What the exercise asks:
Reproduce each record exactly, leaving nothing out.

Data records:
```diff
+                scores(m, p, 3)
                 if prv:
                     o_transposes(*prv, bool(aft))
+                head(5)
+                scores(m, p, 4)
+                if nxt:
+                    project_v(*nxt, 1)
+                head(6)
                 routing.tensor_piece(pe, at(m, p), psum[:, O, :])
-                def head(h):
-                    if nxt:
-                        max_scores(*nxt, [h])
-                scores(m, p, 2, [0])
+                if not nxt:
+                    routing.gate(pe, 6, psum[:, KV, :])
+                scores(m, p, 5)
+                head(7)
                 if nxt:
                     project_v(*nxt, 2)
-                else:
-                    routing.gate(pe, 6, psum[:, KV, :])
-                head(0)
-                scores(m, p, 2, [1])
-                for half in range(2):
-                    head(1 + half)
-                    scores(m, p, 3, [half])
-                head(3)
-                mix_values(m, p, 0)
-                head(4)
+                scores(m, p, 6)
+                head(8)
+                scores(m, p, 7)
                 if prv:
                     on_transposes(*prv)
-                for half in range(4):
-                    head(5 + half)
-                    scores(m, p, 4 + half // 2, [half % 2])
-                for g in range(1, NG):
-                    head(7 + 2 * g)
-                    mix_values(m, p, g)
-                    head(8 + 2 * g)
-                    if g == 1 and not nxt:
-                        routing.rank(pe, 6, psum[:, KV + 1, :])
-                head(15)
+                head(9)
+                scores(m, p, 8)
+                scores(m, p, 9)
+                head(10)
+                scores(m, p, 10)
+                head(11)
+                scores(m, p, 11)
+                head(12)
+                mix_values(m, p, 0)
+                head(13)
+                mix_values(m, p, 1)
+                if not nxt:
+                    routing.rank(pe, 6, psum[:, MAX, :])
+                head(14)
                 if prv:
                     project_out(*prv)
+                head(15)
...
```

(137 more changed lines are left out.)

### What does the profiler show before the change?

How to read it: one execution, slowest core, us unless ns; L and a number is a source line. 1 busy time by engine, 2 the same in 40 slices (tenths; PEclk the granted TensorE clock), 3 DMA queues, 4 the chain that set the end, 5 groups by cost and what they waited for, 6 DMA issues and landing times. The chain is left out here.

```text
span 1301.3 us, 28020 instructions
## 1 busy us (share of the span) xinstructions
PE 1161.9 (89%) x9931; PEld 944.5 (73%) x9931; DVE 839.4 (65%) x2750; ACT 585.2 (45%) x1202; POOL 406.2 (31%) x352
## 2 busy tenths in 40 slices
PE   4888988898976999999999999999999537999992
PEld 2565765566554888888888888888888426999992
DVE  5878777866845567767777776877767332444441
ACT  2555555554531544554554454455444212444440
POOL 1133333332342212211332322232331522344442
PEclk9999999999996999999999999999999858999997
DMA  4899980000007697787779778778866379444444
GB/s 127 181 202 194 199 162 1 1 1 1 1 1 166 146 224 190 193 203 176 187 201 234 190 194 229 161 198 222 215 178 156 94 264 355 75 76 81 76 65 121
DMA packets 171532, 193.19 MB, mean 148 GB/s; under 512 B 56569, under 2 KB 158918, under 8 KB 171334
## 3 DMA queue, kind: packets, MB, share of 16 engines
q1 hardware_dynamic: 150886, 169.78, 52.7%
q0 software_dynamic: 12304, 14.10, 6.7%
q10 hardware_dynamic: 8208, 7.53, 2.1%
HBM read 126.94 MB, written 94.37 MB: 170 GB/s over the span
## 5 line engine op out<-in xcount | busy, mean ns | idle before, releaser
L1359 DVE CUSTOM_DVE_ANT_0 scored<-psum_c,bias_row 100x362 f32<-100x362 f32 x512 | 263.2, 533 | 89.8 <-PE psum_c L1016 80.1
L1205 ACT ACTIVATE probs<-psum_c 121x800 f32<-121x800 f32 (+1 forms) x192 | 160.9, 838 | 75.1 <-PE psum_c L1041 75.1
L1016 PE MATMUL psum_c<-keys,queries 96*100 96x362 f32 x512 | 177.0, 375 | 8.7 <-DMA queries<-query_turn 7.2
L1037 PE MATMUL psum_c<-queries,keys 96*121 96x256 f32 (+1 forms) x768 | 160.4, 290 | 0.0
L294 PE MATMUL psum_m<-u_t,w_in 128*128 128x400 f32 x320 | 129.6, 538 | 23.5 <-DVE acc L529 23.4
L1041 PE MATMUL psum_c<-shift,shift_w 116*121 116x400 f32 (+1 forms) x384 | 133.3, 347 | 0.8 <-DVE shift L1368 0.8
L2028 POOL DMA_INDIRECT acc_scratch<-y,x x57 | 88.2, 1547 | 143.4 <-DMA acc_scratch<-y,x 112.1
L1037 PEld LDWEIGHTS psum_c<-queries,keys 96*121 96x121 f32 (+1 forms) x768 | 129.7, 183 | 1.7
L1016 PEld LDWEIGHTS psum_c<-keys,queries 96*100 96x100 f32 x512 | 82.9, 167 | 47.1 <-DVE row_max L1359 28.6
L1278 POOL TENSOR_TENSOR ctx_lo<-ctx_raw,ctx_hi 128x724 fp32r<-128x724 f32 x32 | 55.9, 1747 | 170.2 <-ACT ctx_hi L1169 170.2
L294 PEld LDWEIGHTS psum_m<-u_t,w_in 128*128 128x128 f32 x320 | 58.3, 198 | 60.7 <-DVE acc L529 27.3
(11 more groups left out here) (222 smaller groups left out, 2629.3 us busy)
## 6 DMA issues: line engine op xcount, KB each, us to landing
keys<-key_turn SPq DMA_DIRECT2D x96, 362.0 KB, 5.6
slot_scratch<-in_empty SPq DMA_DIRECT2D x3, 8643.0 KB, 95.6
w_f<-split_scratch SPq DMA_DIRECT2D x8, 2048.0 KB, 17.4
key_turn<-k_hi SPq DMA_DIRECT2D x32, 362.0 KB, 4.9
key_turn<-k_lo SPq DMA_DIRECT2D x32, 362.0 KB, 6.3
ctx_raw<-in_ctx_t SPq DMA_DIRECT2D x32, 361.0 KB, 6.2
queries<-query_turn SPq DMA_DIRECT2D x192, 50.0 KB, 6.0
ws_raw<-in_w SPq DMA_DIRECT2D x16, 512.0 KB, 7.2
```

Answer box:
```diff
+                scores(m, p, 3)
                 if prv:
                     o_transposes(*prv, bool(aft))
+                head(5)
+                scores(m, p, 4)
+                if nxt:
+                    project_v(*nxt, 1)
+                head(6)
                 routing.tensor_piece(pe, at(m, p), psum[:, O, :])
-                def head(h):
-                    if nxt:
-                        max_scores(*nxt, [h])
-                scores(m, p, 2, [0])
+                if not nxt:
+                    routing.gate(pe, 6, psum[:, KV, :])
+                scores(m, p, 5)
+                head(7)
                 if nxt:
                     project_v(*nxt, 2)
-                else:
-                    routing.gate(pe, 6, psum[:, KV, :])
-                head(0)
-                scores(m, p, 2, [1])
-                for half in range(2):
-                    head(1 + half)
-                    scores(m, p, 3, [half])
-                head(3)
-                mix_values(m, p, 0)
-                head(4)
+                scores(m, p, 6)
+                head(8)
+                scores(m, p, 7)
                 if prv:
                     on_transposes(*prv)
-                for half in range(4):
-                    head(5 + half)
-                    scores(m, p, 4 + half // 2, [half % 2])
-                for g in range(1, NG):
-                    head(7 + 2 * g)
-                    mix_values(m, p, g)
-                    head(8 + 2 * g)
-                    if g == 1 and not nxt:
-                        routing.rank(pe, 6, psum[:, KV + 1, :])
-                head(15)
+                head(9)
+                scores(m, p, 8)
+                scores(m, p, 9)
+                head(10)
+                scores(m, p, 10)
+                head(11)
+                scores(m, p, 11)
+                head(12)
+                mix_values(m, p, 0)
+                head(13)
+                mix_values(m, p, 1)
+                if not nxt:
+                    routing.rank(pe, 6, psum[:, MAX, :])
+                head(14)
                 if prv:
                     project_out(*prv)
+                head(15)
...
```

(137 more changed lines are left out.)

### What does the profiler show before the change?

How to read it: one execution, slowest core, us unless ns; L and a number is a source line. 1 busy time by engine, 2 the same in 40 slices (tenths; PEclk the granted TensorE clock), 3 DMA queues, 4 the chain that set the end, 5 groups by cost and what they waited for, 6 DMA issues and landing times. The chain is left out here.

```text
span 1301.3 us, 28020 instructions
## 1 busy us (share of the span) xinstructions
PE 1161.9 (89%) x9931; PEld 944.5 (73%) x9931; DVE 839.4 (65%) x2750; ACT 585.2 (45%) x1202; POOL 406.2 (31%) x352
## 2 busy tenths in 40 slices
PE   4888988898976999999999999999999537999992
PEld 2565765566554888888888888888888426999992
DVE  5878777866845567767777776877767332444441
ACT  2555555554531544554554454455444212444440
POOL 1133333332342212211332322232331522344442
PEclk9999999999996999999999999999999858999997
DMA  4899980000007697787779778778866379444444
GB/s 127 181 202 194 199 162 1 1 1 1 1 1 166 146 224 190 193 203 176 187 201 234 190 194 229 161 198 222 215 178 156 94 264 355 75 76 81 76 65 121
DMA packets 171532, 193.19 MB, mean 148 GB/s; under 512 B 56569, under 2 KB 158918, under 8 KB 171334
## 3 DMA queue, kind: packets, MB, share of 16 engines
q1 hardware_dynamic: 150886, 169.78, 52.7%
q0 software_dynamic: 12304, 14.10, 6.7%
q10 hardware_dynamic: 8208, 7.53, 2.1%
HBM read 126.94 MB, written 94.37 MB: 170 GB/s over the span
## 5 line engine op out<-in xcount | busy, mean ns | idle before, releaser
L1359 DVE CUSTOM_DVE_ANT_0 scored<-psum_c,bias_row 100x362 f32<-100x362 f32 x512 | 263.2, 533 | 89.8 <-PE psum_c L1016 80.1
L1205 ACT ACTIVATE probs<-psum_c 121x800 f32<-121x800 f32 (+1 forms) x192 | 160.9, 838 | 75.1 <-PE psum_c L1041 75.1
L1016 PE MATMUL psum_c<-keys,queries 96*100 96x362 f32 x512 | 177.0, 375 | 8.7 <-DMA queries<-query_turn 7.2
L1037 PE MATMUL psum_c<-queries,keys 96*121 96x256 f32 (+1 forms) x768 | 160.4, 290 | 0.0
L294 PE MATMUL psum_m<-u_t,w_in 128*128 128x400 f32 x320 | 129.6, 538 | 23.5 <-DVE acc L529 23.4
L1041 PE MATMUL psum_c<-shift,shift_w 116*121 116x400 f32 (+1 forms) x384 | 133.3, 347 | 0.8 <-DVE shift L1368 0.8
L2028 POOL DMA_INDIRECT acc_scratch<-y,x x57 | 88.2, 1547 | 143.4 <-DMA acc_scratch<-y,x 112.1
L1037 PEld LDWEIGHTS psum_c<-queries,keys 96*121 96x121 f32 (+1 forms) x768 | 129.7, 183 | 1.7
L1016 PEld LDWEIGHTS psum_c<-keys,queries 96*100 96x100 f32 x512 | 82.9, 167 | 47.1 <-DVE row_max L1359 28.6
L1278 POOL TENSOR_TENSOR ctx_lo<-ctx_raw,ctx_hi 128x724 fp32r<-128x724 f32 x32 | 55.9, 1747 | 170.2 <-ACT ctx_hi L1169 170.2
L294 PEld LDWEIGHTS psum_m<-u_t,w_in 128*128 128x128 f32 x320 | 58.3, 198 | 60.7 <-DVE acc L529 27.3
(11 more groups left out here) (222 smaller groups left out, 2629.3 us busy)
## 6 DMA issues: line engine op xcount, KB each, us to landing
keys<-key_turn SPq DMA_DIRECT2D x96, 362.0 KB, 5.6
slot_scratch<-in_empty SPq DMA_DIRECT2D x3, 8643.0 KB, 95.6
w_f<-split_scratch SPq DMA_DIRECT2D x8, 2048.0 KB, 17.4
key_turn<-k_hi SPq DMA_DIRECT2D x32, 362.0 KB, 4.9
key_turn<-k_lo SPq DMA_DIRECT2D x32, 362.0 KB, 6.3
ctx_raw<-in_ctx_t SPq DMA_DIRECT2D x32, 361.0 KB, 6.2
queries<-query_turn SPq DMA_DIRECT2D x192, 50.0 KB, 6.0
ws_raw<-in_w SPq DMA_DIRECT2D x16, 512.0 KB, 7.2
```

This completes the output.